Overactive/Impulsive Cluster


Any of the tips for younger children can be adapted to be made more age-appropriate, including young people with autism, intellectual disability, or complex needs. Be mindful that strategies and techniques that worked during the school-age years may be too controlling or demanding in adolescence. 

It is important to identify opportunities where you can foster their independence and allow them to manage their own schedule. Constant prompts and re-direction may become overwhelming in the teenage years. Help them to set their own goals and routines and give them space to make more choices and organise their own day where possible. Schoolwork also becomes more difficult during the teenage years, which can place additional stress. 

Below are some additional tips if you are a caregiver supporting a teenager or young person who does not have a severe intellectual disability. Further resources can be accessed in the resource panel.

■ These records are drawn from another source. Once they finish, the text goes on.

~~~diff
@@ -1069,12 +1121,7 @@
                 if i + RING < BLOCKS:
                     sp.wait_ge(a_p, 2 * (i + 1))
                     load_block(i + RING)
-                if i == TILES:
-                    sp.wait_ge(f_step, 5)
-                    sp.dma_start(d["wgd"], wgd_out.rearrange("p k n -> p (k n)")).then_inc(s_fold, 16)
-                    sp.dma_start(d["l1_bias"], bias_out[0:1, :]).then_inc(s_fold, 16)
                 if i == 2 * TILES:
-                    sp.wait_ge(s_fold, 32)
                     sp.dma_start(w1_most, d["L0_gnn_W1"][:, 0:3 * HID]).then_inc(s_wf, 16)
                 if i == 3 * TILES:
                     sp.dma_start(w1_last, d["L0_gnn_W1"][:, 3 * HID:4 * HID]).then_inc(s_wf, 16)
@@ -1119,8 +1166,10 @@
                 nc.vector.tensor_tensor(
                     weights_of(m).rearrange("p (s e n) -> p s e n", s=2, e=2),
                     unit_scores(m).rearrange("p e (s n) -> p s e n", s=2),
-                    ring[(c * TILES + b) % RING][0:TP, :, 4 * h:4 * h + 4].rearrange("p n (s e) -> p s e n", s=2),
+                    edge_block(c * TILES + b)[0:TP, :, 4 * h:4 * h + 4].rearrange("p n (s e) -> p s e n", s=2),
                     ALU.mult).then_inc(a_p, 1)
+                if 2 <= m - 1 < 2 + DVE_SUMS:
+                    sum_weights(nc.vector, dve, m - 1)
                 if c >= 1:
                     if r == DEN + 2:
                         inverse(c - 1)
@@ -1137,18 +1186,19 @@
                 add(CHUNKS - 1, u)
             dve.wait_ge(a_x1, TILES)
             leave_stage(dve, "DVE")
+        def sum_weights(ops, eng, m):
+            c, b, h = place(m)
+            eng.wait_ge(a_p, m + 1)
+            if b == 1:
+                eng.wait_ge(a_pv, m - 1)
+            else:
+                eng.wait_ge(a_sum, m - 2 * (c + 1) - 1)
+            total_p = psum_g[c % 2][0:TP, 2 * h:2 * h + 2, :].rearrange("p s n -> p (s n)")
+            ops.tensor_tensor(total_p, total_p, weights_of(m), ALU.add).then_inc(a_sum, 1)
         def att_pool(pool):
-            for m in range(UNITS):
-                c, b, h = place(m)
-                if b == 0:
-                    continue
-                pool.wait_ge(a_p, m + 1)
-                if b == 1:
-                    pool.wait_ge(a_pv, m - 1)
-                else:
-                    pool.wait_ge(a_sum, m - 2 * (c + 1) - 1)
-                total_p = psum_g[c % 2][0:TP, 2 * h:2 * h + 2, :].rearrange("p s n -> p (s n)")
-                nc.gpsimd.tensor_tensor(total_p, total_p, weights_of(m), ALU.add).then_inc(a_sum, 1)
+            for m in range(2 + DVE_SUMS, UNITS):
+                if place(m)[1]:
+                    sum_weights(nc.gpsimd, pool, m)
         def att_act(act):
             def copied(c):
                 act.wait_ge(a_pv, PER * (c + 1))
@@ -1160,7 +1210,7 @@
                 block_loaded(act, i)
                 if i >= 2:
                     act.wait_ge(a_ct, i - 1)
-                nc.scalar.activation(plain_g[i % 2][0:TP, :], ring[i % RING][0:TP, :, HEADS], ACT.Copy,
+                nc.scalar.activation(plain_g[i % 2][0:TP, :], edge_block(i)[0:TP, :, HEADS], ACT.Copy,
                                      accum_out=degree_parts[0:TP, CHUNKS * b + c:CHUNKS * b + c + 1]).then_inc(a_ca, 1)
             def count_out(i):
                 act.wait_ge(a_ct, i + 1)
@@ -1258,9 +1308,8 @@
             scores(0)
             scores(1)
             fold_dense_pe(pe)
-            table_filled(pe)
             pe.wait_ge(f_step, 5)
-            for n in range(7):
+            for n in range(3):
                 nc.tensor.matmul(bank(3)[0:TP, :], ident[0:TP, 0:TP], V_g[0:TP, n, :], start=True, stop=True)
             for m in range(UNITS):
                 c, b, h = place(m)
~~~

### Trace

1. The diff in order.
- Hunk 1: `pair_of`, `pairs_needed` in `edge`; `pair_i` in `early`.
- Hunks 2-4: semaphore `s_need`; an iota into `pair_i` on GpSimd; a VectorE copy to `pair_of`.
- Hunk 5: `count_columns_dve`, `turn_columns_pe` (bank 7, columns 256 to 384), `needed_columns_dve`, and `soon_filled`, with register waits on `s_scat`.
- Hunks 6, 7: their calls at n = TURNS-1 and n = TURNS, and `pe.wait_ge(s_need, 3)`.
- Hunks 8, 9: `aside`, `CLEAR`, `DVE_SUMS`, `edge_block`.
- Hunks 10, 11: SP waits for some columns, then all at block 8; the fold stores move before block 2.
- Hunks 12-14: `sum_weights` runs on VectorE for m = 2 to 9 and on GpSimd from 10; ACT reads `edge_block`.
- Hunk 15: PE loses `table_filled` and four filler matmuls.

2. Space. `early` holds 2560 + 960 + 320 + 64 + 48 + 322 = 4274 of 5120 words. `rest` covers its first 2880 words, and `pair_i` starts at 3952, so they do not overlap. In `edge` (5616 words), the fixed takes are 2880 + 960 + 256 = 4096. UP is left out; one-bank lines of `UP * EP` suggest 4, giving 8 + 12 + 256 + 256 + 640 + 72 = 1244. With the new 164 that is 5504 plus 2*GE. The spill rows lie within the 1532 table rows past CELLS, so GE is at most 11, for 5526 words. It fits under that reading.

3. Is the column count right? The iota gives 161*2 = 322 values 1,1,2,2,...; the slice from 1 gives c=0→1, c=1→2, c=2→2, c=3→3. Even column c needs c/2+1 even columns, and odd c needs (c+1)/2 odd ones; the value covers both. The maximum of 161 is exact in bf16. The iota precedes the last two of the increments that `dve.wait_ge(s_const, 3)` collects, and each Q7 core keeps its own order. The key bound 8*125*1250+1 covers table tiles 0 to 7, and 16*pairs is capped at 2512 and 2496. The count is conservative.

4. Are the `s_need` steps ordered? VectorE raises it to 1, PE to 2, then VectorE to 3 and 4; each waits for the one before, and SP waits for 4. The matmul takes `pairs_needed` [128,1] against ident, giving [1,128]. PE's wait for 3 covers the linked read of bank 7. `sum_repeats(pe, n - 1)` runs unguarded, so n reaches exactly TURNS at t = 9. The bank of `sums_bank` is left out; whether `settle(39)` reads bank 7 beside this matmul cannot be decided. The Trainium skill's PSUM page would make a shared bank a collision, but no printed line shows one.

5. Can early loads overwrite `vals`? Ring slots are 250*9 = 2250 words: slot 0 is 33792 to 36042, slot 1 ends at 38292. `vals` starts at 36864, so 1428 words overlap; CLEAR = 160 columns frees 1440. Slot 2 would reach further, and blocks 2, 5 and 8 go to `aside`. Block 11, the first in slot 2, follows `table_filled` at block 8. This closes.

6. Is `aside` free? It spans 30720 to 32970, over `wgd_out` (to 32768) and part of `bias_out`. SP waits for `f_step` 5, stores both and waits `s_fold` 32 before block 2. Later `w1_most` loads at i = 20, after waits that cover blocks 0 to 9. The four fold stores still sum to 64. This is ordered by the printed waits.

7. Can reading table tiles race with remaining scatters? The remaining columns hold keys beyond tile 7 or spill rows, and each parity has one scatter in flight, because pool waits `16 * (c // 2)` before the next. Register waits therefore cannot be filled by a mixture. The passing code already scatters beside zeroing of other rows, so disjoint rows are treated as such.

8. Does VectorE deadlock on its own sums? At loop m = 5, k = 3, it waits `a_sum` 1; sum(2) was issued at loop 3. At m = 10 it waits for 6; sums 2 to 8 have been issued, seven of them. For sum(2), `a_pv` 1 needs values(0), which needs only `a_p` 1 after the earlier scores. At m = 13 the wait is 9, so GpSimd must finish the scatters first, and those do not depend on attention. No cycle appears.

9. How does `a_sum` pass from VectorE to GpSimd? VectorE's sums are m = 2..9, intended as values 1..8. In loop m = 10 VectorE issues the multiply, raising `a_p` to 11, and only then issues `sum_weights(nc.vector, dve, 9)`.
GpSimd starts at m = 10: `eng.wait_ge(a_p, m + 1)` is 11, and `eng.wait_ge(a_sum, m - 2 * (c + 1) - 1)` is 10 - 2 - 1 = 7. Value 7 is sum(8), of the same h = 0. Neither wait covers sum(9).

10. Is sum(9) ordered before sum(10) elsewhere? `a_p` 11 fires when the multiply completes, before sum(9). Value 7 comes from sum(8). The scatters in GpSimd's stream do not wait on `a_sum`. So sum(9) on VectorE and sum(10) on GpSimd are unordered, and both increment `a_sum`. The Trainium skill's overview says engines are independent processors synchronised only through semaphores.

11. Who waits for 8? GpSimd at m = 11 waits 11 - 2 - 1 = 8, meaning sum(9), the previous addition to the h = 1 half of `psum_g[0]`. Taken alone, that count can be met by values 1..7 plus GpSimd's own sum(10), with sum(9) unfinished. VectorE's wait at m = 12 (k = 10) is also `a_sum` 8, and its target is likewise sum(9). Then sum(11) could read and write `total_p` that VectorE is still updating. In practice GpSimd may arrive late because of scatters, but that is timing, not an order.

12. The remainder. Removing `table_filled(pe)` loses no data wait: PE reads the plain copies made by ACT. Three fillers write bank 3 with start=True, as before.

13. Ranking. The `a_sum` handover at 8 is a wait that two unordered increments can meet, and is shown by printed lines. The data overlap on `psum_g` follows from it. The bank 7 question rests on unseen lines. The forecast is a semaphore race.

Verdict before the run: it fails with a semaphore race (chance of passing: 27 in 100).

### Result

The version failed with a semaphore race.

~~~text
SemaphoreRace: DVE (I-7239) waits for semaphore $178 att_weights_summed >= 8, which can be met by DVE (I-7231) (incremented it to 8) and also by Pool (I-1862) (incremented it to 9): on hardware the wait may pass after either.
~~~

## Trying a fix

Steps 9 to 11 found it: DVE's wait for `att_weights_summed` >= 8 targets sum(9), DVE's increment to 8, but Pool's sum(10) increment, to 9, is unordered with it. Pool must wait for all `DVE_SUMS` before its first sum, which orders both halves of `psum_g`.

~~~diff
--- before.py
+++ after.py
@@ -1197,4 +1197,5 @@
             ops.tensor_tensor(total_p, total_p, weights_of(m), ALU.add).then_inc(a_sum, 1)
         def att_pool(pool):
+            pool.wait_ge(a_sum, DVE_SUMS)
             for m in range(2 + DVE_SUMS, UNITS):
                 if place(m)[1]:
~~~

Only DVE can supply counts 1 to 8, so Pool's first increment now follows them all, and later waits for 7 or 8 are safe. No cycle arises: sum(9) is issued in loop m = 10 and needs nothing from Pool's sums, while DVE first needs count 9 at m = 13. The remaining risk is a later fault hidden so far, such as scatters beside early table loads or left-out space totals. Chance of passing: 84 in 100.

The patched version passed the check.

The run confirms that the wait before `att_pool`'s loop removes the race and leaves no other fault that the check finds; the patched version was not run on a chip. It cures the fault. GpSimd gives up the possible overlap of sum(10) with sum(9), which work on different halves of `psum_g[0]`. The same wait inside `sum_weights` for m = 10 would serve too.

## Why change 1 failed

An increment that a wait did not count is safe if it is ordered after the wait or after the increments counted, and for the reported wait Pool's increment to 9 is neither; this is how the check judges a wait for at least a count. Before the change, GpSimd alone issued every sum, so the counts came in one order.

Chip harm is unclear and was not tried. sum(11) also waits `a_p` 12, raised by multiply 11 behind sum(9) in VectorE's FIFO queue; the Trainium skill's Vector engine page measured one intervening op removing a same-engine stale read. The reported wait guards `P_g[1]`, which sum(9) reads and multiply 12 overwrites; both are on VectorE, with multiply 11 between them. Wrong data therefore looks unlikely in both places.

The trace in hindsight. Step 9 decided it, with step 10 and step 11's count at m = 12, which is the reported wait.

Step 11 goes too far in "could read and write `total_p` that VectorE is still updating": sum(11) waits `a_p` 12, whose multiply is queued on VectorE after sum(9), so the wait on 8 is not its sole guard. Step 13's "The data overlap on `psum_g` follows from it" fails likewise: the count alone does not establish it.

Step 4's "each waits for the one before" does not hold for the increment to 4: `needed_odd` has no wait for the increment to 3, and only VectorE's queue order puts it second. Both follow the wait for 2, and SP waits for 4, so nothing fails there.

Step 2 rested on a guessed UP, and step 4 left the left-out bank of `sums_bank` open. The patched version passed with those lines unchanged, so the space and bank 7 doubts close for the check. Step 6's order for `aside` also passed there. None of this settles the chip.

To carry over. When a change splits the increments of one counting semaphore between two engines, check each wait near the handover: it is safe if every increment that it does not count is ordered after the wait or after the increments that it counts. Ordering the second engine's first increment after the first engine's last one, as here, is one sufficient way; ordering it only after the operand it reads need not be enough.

Open lines of communication

  • Pick your battles. Small acts of teenage rebellion do not always warrant a response. Respond to minor behaviours with ‘active ignoring’ – do not provide eye contact or verbal responses to rude outbursts, pestering or swearing. Focus more time and attention to challenges and behaviours that contradict the routine and schedule that is in place for their well-being (e.g. time in their schedule for homework, keeping a consistent bedtime routine, encouraging healthy eating and exercise).
  • Have honest and open discussions about social and emotional concerns (e.g. bullying, romantic relationships, peer pressure). This does not always need to be with the caregiver, but could be with a teacher from school, or professional counsellor. Monitor any changes in their emotional or physical health, and seek additional support from educators, health professionals, family support groups, and/or ADHD organisations if necessary.
  • Have regular and open conversations around medication use and management. Medication diversion and abuse may occur if the person you care for is prescribed ADHD medication. Talk to the person you care for about the risks and consequences of sharing/selling medication or mis-using their prescription. Seek additional support from educators, health professionals, family support groups, and/or ADHD organisations if you are concerned.
  • Talk openly about ADHD medication use and side effects. Consider a trial period without medication under medical supervision if the person you care for wishes to discontinue their medication. Draw up conditions to determine whether the trial period has been effective and which factors might illustrate the need to resume medication (e.g. change in behaviour or academic performance). Evaluate and re-evaluate medication use and dose regularly.
  • Provide descriptive re-direction when it is needed. Tell them exactly why their behaviour is unacceptable or inappropriate (e.g. do not swear at your brother – take some time out to calm down). Once the conflict situation has de-escalated engage in a meaningful discussion about rules and boundaries and listen attentively and respectfully to their feelings and emotions.  

Setting boundaries

  • Respect their right to privacy. Knock before entering a room and set clear boundaries around privacy (e.g. having friends over, curfews, going out at weekends).
  • Create space in your home that is a ‘calm zone’, their space to calm down during moments of frustration and anger.
  • Establish rules and expectations together, and reiterate what these rules are regularly (e.g. what will happen if they come home after curfew on a school night). Create time in your schedule to talk through concerns and help them to label their emotions following a period of anxiety, frustration or anger.
  • Set clear expectations together, involve them in making a ‘contract of rules’ and be consistent in your approach when mistakes are made. Be mindful regarding specific risk-taking behaviour in adolescence (e.g. internet use, social media use, driving, consuming alcohol). 

Daily schedules

  • Enquire about workload, timetables and homework schedules if there is a change in their mood or well-being. Have honest and open discussions about stressors at school and help problem-solve with teachers if there are aspects of the school day that are overwhelming (e.g. quiet spaces, additional time for academic tasks). Schoolwork becomes more difficult during the teenage years, which can place additional demands on a child’s executive functioning skills (e.g. planning, organisation, multi-tasking). There may be particular triggers or signs of stress in relation to school (e.g. peer pressure, academic under-achievement, homework, exams, workload).
  • Involve them in regular household chores with a structured routine outlined in a family calendar (e.g. a colour coded planner in the kitchen with allocated chores for all family members across each day).


  • Provide descriptive praise and encouragement. Tell them exactly why you are pleased with their behaviour (e.g. well done for staying on task and finishing your homework).
  • Encourage them to make use of technology and apps for time management, routines and planning (e.g. set alarms and reminders on their phone for important tasks).